I drove a forklift everyday for a year. They don’t sound like the ocean, and they’re not interesting. They can actually be fun if you have a cool supervisor who lets you do donuts.

Christian’s supervisor is far from cool. None of the characters are cool. Christian statically stands, stares and rarely speaks. His love interest and co-worker, Marion (Sandra Hüller), pokes fun at his personality, but she’s hardly different. Sure, she smiles a little more and says a couple more sentences than him, but that’s about it.

Character interactions are a bore, and drama is non-existent. I’m not sure we can even call Christian a protagonist, considering he’s hardly pushing the insubstantial story forward. This is a very flat display of a character working a job and ‘flirting’ with his co-worker by awkwardly standing in front of her.

The copious tattoos on Christian’s body suggest he has a felonious past. Maybe that’s why he is so reticent. It could be that living a legitimate life as an ordinary German citizen is a radical change for him.

In one scene we see him revert to past ways when he drinks with some old buddies at a bar. But then the scene ends and he goes back to the forklift. Exciting.

In the Aisles is a void. Its silence is unsettling; its plodding pace makes for a lifeless story; and the sterile characters give us no good reason to care about them. Its few redeeming qualities are held in its professional production, cinematographer Peter Matjasko’s excellent lighting and composition, and director/co-writer Thomas Stuber’s shot at an important subject.

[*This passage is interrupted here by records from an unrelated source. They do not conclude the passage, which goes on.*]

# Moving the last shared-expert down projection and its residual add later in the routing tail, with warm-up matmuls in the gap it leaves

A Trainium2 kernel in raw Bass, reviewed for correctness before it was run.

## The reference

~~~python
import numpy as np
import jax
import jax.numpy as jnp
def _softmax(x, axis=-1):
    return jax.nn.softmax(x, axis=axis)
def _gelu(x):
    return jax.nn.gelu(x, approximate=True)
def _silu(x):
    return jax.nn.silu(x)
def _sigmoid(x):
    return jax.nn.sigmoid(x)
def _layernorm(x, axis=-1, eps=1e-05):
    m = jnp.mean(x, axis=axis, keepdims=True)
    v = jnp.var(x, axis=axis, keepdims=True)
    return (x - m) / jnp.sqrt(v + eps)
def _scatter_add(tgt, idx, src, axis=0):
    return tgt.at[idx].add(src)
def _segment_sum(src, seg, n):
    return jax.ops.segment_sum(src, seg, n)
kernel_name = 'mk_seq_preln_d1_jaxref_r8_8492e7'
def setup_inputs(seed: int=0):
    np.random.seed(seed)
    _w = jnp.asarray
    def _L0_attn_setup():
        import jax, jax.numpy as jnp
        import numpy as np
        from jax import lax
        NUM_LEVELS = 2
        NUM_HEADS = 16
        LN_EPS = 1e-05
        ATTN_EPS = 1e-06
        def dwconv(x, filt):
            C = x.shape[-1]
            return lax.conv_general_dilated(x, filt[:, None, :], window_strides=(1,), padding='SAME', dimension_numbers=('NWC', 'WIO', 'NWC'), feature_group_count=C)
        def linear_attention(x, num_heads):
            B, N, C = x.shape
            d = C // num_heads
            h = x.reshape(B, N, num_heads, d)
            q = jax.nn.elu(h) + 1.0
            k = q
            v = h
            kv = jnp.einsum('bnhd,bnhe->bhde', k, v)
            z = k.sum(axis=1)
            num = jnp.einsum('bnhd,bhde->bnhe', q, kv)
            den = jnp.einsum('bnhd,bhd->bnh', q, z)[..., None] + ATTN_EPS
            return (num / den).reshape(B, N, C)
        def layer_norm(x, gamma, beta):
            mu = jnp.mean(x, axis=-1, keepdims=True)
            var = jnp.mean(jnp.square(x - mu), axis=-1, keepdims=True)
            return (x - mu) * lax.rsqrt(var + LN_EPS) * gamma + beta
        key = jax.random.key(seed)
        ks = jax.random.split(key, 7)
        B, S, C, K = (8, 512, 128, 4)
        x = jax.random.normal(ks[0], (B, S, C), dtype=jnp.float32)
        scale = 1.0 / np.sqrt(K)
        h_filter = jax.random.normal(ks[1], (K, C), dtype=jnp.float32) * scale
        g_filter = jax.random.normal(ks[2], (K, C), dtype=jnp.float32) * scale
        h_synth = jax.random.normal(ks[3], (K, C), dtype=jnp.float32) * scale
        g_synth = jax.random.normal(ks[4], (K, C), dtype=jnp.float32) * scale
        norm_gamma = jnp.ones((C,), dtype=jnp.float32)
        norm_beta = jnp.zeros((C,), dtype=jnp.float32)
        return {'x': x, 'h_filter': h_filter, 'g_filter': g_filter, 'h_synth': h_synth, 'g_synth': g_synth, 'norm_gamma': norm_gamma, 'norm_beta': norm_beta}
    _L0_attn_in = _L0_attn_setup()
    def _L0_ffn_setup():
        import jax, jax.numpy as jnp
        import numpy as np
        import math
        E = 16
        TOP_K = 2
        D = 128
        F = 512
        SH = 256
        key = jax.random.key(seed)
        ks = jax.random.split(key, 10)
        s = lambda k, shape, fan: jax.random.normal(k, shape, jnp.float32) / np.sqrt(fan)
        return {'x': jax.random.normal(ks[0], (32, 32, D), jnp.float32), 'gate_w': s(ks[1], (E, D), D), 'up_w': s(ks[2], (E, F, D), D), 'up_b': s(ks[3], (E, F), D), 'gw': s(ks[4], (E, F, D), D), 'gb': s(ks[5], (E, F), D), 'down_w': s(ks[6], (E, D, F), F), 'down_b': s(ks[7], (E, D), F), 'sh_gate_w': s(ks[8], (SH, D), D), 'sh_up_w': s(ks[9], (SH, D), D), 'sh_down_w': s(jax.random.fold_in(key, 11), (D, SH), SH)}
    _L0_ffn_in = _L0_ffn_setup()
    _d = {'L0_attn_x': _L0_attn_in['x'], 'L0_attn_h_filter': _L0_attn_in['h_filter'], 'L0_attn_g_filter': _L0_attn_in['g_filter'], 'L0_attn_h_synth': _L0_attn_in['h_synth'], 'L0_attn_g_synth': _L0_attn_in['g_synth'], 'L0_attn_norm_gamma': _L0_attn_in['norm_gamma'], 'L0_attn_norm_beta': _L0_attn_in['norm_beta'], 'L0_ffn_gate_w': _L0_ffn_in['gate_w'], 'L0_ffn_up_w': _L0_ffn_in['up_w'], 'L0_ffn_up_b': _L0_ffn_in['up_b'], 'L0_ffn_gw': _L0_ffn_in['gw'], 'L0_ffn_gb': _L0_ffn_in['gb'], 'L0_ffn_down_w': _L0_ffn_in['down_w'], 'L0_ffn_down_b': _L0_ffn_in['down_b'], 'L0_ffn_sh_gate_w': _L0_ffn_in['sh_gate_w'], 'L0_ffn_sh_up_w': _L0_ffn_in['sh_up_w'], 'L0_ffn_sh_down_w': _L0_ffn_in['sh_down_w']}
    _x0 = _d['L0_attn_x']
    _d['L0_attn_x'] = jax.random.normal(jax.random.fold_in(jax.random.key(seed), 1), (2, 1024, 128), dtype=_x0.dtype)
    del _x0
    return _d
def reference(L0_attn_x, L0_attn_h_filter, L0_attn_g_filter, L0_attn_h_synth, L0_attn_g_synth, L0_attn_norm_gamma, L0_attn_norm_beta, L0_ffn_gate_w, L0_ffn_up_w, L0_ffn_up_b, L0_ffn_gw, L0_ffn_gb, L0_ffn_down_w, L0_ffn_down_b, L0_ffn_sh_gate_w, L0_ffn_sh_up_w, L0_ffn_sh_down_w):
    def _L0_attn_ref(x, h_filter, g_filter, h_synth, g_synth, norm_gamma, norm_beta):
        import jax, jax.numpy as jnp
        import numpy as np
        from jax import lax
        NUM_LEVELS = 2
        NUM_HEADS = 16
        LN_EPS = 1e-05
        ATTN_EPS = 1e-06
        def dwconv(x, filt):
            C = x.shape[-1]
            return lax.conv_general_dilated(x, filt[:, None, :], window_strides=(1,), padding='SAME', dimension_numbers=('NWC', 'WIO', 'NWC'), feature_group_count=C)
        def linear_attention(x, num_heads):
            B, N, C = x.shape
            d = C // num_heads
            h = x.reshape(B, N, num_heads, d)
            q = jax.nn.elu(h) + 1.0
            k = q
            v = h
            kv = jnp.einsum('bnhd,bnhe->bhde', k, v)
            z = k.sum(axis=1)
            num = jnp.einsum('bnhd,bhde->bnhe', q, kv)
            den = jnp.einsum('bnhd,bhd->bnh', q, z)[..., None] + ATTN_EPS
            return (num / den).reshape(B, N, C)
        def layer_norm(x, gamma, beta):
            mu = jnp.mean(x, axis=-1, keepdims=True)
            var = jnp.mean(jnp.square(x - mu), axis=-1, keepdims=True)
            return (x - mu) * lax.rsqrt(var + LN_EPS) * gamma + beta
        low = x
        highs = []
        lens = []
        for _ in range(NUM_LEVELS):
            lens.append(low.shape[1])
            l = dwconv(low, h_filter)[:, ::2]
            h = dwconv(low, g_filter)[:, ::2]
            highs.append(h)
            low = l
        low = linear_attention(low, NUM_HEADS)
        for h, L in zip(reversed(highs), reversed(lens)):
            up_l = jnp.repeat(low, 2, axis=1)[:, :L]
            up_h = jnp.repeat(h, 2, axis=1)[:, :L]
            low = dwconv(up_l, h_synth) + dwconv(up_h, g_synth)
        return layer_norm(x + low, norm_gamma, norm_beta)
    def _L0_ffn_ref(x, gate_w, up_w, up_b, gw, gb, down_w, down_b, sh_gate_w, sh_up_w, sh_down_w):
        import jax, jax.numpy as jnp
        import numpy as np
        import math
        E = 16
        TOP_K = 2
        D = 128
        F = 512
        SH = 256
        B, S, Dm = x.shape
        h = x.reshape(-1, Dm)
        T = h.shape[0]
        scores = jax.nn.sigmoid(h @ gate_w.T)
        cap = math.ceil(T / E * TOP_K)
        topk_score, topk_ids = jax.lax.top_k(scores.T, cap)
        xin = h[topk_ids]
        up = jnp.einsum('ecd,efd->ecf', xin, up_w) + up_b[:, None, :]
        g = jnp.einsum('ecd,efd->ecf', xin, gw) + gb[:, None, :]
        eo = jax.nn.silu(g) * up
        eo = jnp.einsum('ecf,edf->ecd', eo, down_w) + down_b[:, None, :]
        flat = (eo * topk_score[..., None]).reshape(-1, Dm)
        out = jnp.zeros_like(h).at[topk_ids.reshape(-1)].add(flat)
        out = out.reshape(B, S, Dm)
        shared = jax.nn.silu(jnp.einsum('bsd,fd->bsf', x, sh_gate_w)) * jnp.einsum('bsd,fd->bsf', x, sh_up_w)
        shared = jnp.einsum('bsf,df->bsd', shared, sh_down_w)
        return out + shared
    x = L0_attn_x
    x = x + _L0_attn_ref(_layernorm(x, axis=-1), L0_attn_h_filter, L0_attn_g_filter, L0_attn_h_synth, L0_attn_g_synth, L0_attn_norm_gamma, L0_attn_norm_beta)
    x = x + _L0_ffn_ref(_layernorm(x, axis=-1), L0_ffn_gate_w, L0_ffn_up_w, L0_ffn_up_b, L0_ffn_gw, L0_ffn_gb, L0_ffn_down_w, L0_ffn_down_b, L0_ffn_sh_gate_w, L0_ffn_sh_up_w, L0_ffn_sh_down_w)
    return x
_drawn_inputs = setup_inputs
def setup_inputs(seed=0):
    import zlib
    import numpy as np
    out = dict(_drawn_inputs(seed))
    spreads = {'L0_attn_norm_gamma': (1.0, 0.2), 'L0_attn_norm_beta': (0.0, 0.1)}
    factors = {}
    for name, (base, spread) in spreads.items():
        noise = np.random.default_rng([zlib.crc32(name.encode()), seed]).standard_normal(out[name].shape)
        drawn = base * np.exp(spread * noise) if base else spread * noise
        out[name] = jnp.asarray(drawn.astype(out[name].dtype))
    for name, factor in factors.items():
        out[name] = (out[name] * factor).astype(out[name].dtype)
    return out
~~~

Stuber’s moderate attempt to survey loneliness and depression falls way flat thanks to the dull material. Zach Braff’s Garden State (2004) conveys depression while using light comedy and kooky characters; Abbas Kiarostami’s Taste of Cherry (1997) expresses depression while providing insight to life and death through character interactions; In the Aisles doesn’t offer anything outside of its depressing tone. Consequently, it permanently sits in staleness from corner to corner, making it as interesting as a well manned forklift.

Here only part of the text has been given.